Ah, failed again. This was my second attempt.
Phew… A long sigh.
It seems as if my life, as of this moment, is full of long sighs. I have lost that zest – that springiness which people have at the back of their heels. I am afraid to go to sleep for nightmares may haunt me, which they do far too often these days. I am afraid to wake up for I don’t feel like doing anything. I lie on the bed staring at the ceiling fan hoping for something akin to a miracle if not the miracle itself to happen.
Passivity is what I engage in. Activities may result in failure. Passivity is comforting. I spend hours watching obscure television series and films. I excel at self pitying, maybe the only thing I do excel at. It’s not that I don’t know what to do. I just can’t get myself to do it. I don’t know why but I just can’t.
Another night. Again the fear of nightmares haunting me. The lights are off and I am sitting in the dark supported by the walls at the corner of my bed. I just want to get by this. Please world, leave me be.

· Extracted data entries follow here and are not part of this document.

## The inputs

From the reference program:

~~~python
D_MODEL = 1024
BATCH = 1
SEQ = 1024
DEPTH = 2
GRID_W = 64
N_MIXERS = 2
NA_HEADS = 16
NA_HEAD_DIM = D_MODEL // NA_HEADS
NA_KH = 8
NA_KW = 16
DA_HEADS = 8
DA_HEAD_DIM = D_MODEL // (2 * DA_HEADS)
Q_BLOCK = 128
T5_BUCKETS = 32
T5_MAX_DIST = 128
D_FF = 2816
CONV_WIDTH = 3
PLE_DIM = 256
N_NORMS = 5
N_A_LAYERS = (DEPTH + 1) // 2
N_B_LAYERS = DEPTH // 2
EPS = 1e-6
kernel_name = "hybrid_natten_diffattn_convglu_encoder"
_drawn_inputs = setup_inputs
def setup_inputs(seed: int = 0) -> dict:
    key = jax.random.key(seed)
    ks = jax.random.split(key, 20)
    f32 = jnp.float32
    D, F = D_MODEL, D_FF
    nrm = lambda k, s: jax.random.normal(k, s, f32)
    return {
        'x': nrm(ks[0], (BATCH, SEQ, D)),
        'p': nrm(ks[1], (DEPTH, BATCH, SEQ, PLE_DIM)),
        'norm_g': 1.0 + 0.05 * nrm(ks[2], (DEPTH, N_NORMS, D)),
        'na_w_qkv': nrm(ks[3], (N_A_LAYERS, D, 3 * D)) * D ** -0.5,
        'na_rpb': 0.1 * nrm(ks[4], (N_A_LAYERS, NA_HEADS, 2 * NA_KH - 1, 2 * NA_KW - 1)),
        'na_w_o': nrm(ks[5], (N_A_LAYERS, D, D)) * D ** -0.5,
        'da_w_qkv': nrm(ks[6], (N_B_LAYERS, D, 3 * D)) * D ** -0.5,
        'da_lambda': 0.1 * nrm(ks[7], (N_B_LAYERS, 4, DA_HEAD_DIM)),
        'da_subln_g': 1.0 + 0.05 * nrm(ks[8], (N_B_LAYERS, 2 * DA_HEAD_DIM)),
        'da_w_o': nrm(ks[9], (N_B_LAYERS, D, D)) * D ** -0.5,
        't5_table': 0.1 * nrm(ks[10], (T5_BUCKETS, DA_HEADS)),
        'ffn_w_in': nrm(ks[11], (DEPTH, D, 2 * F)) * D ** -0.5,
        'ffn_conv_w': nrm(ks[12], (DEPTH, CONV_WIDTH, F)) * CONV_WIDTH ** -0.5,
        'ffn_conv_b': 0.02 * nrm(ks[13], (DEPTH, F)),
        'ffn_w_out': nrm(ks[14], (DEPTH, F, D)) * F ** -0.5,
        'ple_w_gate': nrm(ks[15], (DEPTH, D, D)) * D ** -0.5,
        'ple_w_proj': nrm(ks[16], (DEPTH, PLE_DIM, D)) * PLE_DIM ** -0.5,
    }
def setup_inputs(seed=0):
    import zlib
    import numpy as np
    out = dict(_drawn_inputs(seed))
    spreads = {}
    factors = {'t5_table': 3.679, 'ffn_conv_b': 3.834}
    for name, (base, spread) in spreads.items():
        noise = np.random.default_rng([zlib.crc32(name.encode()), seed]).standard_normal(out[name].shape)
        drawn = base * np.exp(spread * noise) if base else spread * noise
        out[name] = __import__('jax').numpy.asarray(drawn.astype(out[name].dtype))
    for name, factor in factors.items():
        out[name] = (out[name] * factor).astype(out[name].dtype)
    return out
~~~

A voice comes from somewhere. I startle a little. It is now accompanied by beats and guitar music. I wonder if this is reality or dreamscape. Suddenly a spotlight beams at the floor. There is a sense of movement and a well built man all in black seems to wriggle himself out of nowhere.
The voice intensifies. I can hear it even if I try closing my ears. Yes, I did try to close it out. The beats now go peppy. I feel rather miffed at this for I just wanted to be left alone. But that dancer has something about it. He seems to attract me with his energy. Oh, wait a second, is that Allu Arjun?
I am now witnessing an impromptu performance right in front of my eyes. Oh, I am having goosebumps. I can feel the dance and the music. It feels as if two different realms within me are fighting for the ownership of the kingdom that is me.
Allu Arjun’s dance is now picking up energy. The voice matches it to the count. Not a single tone missed.
Did he just lift me up and asked me to dance? Am I supposed to match his moves? How in the world am I going to do that? But I am doing it. It seems I can dance. Oh yes, I can.
There is a visible change in the room. Am I hallucinating? What is happening here? There is a weird springiness all about me. There is a voice within which says it’s alright. Is it? It certainly seems so.
I can give it another try. What’s the worst that can happen? Yes, I may fail again. So what? There’s always music and dance. A voice says again,
“Ever tried. Ever failed. No matter.
Try again. Fail again. Fail better.”
I don’t think I can fail again. No, I can’t. But don’t you see, the voice cries, it’s not about that. It’s about trying. It’s about dancing to the energy.
The performance comes to a close. As Allu Arjun departs with a gracious move and with him the voice of Anushka feebles, there is an illumination everywhere.
Wait, how did the lights get all open by themselves?
A part of me thus asks, “Is it all real?” Another part questions first, “What’s real?” and then goes on to say, “Does it matter?”
No it doesn’t.
Let’s try again. Let’s go all in again. Let’s win it. In any case, third time’s the charm.